* Economy shrinks for 4th straight qtr, but at slower rate
* Disney drops after earnings, broker downgrade
* Dow up 0.5 pct; S&P 500 up 0.4 pct; Nasdaq up 0.5 pct
* For up-to-the-minute market news click []
(Updates to mid-morning)
By Ellis Mnyandu
NEW YORK, July 31 (Reuters) - U.S. stocks edged higher on
Friday after the government reported the economy shrunk at a
slower-than-expected pace in the second quarter, which
investors took as a sign the recession is easing.

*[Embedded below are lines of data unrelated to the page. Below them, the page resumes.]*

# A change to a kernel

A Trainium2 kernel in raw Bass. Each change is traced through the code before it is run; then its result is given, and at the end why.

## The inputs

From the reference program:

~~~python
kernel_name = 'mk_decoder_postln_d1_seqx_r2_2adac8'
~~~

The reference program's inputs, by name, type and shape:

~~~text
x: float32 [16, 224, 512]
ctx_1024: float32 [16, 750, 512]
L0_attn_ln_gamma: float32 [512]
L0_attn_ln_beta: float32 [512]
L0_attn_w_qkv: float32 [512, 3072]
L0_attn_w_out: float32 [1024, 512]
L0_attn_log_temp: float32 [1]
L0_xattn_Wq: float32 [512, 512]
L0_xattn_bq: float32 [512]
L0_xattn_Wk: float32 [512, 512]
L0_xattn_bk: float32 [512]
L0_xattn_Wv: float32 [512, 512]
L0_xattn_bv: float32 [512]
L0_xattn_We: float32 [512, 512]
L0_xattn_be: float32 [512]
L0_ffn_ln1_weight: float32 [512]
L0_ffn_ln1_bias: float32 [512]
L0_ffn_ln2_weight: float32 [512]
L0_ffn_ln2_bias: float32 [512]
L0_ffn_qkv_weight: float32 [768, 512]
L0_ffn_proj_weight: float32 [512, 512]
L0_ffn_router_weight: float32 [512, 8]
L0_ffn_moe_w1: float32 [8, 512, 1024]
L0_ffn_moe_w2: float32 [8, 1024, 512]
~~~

Trading was volatile after the government report also
showed a drop in consumer spending, a crucial driver of
corporate profits and economic activity. (For story, see
[])
Even so, investors snapped up shares of big manufacturers
such as 3M Co <MMM.N>, which was up 1 percent, and big-cap
technology companies, including Apple Inc, <AAPL.O> which
gained 1.2 percent.
"Overall, the numbers weren't as bad as what the headlines
showed, and once you start going through the numbers, we're
headed in the right direction," said Alan Lancz, president of
Alan B. Lancz & Associates Inc, an investment advisory firm in
Toledo, Ohio.
"The worrisome factor is the consumer and what a big part
of our economy the consumer is, and we don't see any kind of
rebound there.
The Dow Jones industrial average <> climbed 42.47
points, or 0.46 percent, to 9,196.93. The Standard & Poor's 500
Index <.SPX> gained 3.48 points, or 0.35 percent, to 990.23.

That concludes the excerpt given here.